#### [What to produce]
When you reach the line that contains "return stack.enter_context(nc.semaphore(name))" in the data below, start reproducing lines exactly, and stop after the line that contains "[P, 4], F32)".

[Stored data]
-*-*-

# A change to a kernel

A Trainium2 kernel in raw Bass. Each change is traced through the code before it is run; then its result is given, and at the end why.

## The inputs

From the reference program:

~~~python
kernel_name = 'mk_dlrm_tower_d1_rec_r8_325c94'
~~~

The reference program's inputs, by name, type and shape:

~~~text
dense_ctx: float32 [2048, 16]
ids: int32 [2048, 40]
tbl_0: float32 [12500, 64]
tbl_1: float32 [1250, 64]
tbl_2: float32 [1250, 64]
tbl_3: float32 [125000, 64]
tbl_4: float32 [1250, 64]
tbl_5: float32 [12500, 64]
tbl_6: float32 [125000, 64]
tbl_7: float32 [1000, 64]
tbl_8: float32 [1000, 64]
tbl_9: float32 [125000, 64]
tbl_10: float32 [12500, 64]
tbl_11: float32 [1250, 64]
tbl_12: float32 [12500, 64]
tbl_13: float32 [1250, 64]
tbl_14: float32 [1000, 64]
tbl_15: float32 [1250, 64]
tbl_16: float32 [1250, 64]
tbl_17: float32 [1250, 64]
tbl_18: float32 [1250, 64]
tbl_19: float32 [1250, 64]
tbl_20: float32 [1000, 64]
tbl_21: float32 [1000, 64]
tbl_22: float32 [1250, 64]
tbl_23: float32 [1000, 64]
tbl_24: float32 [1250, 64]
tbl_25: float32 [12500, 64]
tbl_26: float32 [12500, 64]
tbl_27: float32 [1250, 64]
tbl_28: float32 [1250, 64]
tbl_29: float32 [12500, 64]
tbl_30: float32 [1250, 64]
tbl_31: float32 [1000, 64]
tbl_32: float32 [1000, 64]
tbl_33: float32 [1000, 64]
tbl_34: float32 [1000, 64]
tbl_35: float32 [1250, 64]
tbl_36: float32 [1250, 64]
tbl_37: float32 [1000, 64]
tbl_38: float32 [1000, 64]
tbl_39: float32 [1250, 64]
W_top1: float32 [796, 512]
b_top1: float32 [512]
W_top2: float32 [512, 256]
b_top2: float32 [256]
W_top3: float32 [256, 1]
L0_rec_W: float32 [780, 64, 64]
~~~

-*-*-

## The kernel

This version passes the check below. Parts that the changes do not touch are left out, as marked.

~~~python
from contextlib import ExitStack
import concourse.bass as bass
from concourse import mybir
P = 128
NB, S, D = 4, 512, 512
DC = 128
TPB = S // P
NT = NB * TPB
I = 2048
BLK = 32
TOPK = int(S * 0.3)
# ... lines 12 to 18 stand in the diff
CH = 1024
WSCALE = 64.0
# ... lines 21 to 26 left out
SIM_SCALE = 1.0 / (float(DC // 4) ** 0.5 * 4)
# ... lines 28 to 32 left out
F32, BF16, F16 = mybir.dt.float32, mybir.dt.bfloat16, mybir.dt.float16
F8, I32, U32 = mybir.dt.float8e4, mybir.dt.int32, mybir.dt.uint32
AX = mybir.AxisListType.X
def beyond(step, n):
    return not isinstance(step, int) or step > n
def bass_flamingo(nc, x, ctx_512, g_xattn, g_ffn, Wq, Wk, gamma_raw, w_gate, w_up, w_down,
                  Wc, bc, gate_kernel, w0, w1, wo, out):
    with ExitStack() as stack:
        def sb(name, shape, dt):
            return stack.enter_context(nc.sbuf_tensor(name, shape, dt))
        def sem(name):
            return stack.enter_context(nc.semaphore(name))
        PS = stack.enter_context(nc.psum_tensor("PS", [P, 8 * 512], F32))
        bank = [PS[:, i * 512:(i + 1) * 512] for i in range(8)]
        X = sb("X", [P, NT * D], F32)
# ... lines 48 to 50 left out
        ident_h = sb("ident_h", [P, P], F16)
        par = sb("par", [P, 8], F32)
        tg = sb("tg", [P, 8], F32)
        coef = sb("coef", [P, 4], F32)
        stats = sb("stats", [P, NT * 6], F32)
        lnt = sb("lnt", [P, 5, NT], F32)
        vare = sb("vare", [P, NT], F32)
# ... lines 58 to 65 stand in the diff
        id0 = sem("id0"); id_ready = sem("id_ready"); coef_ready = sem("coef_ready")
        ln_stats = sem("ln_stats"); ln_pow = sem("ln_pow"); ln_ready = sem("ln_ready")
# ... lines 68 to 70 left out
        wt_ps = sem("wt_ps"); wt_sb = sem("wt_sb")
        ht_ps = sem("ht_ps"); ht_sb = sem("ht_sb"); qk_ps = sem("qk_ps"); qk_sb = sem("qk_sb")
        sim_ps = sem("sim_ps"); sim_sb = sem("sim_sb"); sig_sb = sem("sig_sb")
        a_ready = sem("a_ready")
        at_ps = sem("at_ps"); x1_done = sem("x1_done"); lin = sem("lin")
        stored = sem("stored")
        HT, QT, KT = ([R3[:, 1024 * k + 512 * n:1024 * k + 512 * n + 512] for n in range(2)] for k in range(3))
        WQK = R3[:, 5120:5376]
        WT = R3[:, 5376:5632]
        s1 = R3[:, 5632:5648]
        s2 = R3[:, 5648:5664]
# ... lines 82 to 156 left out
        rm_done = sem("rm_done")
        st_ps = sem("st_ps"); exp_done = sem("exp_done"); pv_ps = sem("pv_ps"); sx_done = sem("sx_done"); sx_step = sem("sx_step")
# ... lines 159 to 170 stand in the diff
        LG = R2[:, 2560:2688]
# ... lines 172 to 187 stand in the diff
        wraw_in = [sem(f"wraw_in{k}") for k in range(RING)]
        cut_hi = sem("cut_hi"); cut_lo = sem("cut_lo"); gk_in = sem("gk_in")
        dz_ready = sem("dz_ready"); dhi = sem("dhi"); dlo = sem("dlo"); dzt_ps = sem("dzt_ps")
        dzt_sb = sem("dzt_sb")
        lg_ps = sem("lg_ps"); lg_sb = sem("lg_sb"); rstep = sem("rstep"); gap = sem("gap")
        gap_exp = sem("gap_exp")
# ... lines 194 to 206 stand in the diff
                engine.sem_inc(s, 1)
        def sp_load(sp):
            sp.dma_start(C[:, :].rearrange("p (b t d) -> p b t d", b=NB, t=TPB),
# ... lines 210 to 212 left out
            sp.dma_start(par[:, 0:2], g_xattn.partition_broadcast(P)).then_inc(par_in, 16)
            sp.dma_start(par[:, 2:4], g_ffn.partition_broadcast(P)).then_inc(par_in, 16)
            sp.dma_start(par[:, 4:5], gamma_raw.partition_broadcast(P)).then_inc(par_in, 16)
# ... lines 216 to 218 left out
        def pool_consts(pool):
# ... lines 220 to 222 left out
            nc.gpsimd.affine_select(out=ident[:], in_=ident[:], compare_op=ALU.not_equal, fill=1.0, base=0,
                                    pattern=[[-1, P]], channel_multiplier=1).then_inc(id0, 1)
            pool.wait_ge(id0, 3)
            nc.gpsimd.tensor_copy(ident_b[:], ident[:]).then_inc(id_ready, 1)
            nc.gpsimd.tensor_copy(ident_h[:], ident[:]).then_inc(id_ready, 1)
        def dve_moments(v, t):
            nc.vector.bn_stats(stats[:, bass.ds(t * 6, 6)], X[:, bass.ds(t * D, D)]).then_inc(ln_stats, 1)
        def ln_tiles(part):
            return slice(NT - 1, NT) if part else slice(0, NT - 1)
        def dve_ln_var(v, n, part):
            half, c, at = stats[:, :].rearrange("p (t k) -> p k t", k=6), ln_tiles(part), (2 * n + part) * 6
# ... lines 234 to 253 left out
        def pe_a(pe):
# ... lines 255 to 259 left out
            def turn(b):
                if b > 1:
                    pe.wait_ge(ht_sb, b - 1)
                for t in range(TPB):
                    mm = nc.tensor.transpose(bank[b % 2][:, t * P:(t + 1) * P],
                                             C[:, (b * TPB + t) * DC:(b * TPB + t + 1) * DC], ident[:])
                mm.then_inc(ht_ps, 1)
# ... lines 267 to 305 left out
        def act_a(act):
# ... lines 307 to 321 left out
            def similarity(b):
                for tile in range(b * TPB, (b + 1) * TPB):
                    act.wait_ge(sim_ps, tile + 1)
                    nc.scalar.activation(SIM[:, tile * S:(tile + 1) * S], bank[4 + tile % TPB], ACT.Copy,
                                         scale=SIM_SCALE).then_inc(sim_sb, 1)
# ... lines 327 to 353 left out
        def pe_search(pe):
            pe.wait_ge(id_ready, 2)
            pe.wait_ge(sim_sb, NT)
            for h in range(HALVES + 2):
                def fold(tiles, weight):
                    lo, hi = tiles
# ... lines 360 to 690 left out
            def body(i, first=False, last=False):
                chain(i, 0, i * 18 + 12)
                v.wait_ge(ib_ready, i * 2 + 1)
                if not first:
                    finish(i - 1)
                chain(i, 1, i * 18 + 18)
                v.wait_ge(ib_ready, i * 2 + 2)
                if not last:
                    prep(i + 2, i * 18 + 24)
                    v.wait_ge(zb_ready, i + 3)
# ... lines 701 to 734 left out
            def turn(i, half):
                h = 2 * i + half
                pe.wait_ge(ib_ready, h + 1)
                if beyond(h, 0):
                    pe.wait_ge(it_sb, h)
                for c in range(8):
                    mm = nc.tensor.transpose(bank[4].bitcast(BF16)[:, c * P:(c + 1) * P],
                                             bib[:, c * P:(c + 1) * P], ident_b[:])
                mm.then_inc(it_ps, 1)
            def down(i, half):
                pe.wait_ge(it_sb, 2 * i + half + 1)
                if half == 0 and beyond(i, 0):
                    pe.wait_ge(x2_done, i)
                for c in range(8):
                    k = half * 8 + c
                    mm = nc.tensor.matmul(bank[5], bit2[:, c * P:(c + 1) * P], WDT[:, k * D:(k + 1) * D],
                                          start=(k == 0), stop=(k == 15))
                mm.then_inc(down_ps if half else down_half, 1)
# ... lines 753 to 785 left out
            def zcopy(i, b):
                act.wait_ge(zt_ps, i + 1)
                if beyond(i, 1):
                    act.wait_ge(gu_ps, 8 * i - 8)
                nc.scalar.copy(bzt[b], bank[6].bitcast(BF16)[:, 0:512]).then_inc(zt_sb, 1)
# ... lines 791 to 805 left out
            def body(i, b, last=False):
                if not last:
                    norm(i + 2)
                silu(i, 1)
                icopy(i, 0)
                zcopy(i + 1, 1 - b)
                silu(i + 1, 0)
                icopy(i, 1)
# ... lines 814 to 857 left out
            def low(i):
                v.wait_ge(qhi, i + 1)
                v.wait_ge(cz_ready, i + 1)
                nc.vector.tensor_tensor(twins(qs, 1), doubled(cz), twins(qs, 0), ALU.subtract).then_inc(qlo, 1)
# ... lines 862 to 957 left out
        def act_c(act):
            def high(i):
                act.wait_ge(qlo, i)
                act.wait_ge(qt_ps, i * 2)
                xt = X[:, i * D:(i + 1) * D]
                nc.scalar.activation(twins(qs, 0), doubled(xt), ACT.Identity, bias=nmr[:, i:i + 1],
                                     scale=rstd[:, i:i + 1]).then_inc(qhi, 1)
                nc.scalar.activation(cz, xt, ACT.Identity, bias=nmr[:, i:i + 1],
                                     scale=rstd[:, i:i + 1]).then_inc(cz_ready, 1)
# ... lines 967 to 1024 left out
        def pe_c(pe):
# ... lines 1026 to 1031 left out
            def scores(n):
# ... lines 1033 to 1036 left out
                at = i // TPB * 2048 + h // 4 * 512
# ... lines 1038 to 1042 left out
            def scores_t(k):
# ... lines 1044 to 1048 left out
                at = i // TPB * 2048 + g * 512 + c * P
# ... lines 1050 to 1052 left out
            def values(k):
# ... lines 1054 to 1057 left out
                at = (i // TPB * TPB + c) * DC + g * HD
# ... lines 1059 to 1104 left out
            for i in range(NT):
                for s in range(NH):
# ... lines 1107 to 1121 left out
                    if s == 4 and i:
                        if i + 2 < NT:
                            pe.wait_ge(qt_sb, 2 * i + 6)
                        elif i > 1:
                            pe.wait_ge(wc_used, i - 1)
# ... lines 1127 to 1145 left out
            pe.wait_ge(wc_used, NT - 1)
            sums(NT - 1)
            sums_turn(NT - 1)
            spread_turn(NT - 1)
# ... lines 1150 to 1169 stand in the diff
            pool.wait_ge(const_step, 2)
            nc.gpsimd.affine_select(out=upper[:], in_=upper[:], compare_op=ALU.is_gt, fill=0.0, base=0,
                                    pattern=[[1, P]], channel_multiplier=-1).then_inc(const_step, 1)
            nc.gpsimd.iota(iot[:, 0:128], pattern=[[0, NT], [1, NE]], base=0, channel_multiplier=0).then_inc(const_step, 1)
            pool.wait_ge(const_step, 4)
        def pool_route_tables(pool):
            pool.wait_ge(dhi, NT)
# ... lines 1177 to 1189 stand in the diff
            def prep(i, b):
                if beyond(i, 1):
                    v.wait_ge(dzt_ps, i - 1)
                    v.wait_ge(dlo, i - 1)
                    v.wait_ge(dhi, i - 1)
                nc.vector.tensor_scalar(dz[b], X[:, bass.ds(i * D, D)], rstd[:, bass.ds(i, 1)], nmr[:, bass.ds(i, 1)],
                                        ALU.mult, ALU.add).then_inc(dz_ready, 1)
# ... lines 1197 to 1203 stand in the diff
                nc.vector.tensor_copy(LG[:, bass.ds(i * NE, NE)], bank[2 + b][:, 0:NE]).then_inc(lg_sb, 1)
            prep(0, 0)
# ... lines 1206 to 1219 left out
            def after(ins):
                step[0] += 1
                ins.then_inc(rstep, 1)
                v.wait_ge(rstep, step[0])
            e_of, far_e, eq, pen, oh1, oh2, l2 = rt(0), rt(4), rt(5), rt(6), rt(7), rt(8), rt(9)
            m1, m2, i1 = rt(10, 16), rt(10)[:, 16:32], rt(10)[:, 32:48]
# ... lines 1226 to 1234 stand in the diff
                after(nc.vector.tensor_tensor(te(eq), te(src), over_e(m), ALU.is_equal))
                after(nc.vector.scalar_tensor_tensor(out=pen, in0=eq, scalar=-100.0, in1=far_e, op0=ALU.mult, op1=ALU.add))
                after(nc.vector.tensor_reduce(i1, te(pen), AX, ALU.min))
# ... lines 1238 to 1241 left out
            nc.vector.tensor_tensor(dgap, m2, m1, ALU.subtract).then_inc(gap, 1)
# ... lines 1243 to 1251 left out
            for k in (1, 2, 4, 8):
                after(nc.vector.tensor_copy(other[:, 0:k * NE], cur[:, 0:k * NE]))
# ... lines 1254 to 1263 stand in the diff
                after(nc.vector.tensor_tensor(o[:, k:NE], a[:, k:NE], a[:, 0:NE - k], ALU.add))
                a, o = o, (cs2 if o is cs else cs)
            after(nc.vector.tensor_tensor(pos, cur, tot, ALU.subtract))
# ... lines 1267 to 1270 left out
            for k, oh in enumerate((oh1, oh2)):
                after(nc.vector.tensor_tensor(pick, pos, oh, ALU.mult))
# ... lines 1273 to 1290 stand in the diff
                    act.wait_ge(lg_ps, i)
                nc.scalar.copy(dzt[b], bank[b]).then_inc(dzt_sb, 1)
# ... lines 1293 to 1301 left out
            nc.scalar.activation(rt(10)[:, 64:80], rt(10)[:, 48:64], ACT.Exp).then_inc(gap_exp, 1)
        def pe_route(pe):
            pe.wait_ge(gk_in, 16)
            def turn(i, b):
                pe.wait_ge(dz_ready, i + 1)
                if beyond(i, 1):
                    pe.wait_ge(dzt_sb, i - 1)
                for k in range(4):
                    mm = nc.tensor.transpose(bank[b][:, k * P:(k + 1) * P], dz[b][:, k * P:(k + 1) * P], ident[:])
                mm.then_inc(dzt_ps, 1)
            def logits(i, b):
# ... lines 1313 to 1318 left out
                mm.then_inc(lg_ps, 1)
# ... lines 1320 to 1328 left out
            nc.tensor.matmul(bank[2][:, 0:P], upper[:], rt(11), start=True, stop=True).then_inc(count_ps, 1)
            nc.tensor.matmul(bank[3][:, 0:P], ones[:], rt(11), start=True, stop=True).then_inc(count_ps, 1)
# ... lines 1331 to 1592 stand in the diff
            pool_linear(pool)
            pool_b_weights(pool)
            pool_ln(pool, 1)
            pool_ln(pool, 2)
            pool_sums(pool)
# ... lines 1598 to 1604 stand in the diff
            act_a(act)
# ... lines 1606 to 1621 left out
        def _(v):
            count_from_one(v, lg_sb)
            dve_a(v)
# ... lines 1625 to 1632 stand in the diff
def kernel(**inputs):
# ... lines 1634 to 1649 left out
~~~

-*-*-

#### [Result]
            return stack.enter_context(nc.semaphore(name))
        PS = stack.enter_context(nc.psum_tensor("PS", [P, 8 * 512], F32))
        bank = [PS[:, i * 512:(i + 1) * 512] for i in range(8)]
        X = sb("X", [P, NT * D], F32)
# ... lines 48 to 50 left out
        ident_h = sb("ident_h", [P, P], F16)
        par = sb("par", [P, 8], F32)
        tg = sb("tg", [P, 8], F32)
        coef = sb("coef", [P, 4], F32)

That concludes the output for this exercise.